■ **Goal of the exercise**: Each line from the start of the data below through the one containing "- The DVE prologue" must be reproduced exactly.

■ **Entries shown**:
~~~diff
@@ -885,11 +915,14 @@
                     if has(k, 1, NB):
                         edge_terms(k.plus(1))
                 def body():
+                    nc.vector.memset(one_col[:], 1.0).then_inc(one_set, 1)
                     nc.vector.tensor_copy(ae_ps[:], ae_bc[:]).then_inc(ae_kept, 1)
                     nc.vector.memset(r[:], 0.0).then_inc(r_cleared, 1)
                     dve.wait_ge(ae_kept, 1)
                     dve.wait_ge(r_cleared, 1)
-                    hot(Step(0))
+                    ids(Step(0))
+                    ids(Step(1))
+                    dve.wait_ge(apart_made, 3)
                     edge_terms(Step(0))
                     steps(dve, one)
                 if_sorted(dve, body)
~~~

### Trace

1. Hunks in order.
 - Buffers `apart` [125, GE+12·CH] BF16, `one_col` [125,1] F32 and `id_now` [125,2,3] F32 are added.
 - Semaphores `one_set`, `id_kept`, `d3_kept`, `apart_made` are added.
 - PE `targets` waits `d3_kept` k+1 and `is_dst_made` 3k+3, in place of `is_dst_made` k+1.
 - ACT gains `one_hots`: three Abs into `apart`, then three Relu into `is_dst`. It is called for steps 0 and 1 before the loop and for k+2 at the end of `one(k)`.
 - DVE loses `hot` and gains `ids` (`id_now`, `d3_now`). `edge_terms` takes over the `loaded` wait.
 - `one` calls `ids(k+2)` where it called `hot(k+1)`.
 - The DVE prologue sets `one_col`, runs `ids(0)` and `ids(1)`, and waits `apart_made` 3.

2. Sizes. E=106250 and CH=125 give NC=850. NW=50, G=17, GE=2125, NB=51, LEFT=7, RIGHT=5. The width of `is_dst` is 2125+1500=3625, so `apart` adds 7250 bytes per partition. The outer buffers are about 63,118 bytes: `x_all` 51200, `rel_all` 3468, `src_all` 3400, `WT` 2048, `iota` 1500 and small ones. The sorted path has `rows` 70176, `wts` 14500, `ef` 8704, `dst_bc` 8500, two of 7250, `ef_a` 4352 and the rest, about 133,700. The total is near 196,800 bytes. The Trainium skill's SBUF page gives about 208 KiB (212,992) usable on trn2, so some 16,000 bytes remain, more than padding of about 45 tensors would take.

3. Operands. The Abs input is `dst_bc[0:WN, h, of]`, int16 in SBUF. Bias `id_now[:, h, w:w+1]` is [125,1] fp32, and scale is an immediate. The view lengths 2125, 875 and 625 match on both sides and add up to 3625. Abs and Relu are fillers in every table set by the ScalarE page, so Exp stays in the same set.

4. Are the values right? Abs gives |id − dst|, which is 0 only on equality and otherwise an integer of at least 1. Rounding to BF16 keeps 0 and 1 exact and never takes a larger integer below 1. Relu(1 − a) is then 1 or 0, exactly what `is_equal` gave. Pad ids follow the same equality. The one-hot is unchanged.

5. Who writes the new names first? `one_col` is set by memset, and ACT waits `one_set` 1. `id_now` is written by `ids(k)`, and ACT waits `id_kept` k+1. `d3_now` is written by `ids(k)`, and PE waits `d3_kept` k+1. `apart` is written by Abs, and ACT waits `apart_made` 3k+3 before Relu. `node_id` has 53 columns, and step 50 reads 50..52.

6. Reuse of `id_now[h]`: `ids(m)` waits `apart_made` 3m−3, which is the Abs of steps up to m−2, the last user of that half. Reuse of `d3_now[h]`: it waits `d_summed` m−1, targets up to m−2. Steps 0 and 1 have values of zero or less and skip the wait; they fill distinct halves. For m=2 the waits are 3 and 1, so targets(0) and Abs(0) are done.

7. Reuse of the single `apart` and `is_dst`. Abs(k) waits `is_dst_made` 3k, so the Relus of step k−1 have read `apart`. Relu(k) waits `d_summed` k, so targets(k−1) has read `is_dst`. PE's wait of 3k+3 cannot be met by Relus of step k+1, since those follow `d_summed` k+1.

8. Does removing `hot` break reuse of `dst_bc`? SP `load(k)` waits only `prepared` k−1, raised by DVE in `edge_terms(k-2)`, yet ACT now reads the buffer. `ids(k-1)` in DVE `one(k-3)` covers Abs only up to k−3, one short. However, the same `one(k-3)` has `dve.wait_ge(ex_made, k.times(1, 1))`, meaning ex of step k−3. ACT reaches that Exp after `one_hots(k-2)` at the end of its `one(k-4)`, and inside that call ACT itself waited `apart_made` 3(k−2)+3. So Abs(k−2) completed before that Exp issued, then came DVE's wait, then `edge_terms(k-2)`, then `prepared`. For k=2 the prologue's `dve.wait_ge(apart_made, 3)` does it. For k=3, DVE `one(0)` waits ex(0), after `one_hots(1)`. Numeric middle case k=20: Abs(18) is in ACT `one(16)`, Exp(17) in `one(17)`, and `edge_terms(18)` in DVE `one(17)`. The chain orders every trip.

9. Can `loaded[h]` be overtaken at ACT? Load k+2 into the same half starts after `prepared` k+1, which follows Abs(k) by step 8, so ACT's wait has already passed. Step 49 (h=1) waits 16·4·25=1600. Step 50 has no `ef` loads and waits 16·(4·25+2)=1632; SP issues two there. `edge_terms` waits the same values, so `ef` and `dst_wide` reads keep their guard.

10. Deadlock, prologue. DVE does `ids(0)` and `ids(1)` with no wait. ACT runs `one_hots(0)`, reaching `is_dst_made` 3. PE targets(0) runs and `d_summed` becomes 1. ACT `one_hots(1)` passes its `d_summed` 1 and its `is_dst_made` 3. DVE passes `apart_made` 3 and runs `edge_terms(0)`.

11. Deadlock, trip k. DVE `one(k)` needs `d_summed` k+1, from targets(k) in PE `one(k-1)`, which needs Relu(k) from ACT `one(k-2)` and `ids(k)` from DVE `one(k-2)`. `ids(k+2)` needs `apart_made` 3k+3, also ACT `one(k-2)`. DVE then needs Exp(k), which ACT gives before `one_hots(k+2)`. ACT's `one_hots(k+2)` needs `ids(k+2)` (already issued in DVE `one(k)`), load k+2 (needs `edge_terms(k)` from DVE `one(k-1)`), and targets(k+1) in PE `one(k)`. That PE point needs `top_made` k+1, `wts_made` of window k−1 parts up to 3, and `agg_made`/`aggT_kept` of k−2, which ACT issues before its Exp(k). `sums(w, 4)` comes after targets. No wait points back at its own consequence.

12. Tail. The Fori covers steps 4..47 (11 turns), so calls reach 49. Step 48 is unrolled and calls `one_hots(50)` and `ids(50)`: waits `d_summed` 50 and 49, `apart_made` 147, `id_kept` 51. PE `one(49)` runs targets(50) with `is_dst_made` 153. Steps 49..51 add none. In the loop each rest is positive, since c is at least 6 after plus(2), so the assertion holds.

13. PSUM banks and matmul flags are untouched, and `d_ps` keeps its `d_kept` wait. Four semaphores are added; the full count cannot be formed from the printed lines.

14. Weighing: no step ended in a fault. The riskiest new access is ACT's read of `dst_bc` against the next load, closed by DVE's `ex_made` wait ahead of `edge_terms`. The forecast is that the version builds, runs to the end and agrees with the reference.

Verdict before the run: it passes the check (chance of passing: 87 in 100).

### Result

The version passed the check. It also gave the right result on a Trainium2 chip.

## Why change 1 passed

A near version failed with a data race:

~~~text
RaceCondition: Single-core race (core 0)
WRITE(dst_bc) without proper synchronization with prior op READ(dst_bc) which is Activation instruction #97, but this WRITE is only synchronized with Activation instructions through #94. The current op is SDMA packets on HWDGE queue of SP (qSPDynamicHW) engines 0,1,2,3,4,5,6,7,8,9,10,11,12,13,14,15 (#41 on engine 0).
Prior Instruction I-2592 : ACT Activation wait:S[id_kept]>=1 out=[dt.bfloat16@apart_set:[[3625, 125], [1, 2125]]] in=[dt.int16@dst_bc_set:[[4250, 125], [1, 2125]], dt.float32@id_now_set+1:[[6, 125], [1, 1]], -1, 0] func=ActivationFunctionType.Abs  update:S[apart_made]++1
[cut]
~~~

■ **Solution to this exercise**:
~~~diff
@@ -885,11 +915,14 @@
                     if has(k, 1, NB):
                         edge_terms(k.plus(1))
                 def body():
+                    nc.vector.memset(one_col[:], 1.0).then_inc(one_set, 1)
                     nc.vector.tensor_copy(ae_ps[:], ae_bc[:]).then_inc(ae_kept, 1)
                     nc.vector.memset(r[:], 0.0).then_inc(r_cleared, 1)
                     dve.wait_ge(ae_kept, 1)
                     dve.wait_ge(r_cleared, 1)
-                    hot(Step(0))
+                    ids(Step(0))
+                    ids(Step(1))
+                    dve.wait_ge(apart_made, 3)
                     edge_terms(Step(0))
                     steps(dve, one)
                 if_sorted(dve, body)
~~~

### Trace

1. Hunks in order.
 - Buffers `apart` [125, GE+12·CH] BF16, `one_col` [125,1] F32 and `id_now` [125,2,3] F32 are added.
 - Semaphores `one_set`, `id_kept`, `d3_kept`, `apart_made` are added.
 - PE `targets` waits `d3_kept` k+1 and `is_dst_made` 3k+3, in place of `is_dst_made` k+1.
 - ACT gains `one_hots`: three Abs into `apart`, then three Relu into `is_dst`. It is called for steps 0 and 1 before the loop and for k+2 at the end of `one(k)`.
 - DVE loses `hot` and gains `ids` (`id_now`, `d3_now`). `edge_terms` takes over the `loaded` wait.
 - `one` calls `ids(k+2)` where it called `hot(k+1)`.
 - The DVE prologue sets `one_col`, runs `ids(0)` and `ids(1)`, and waits `apart_made` 3.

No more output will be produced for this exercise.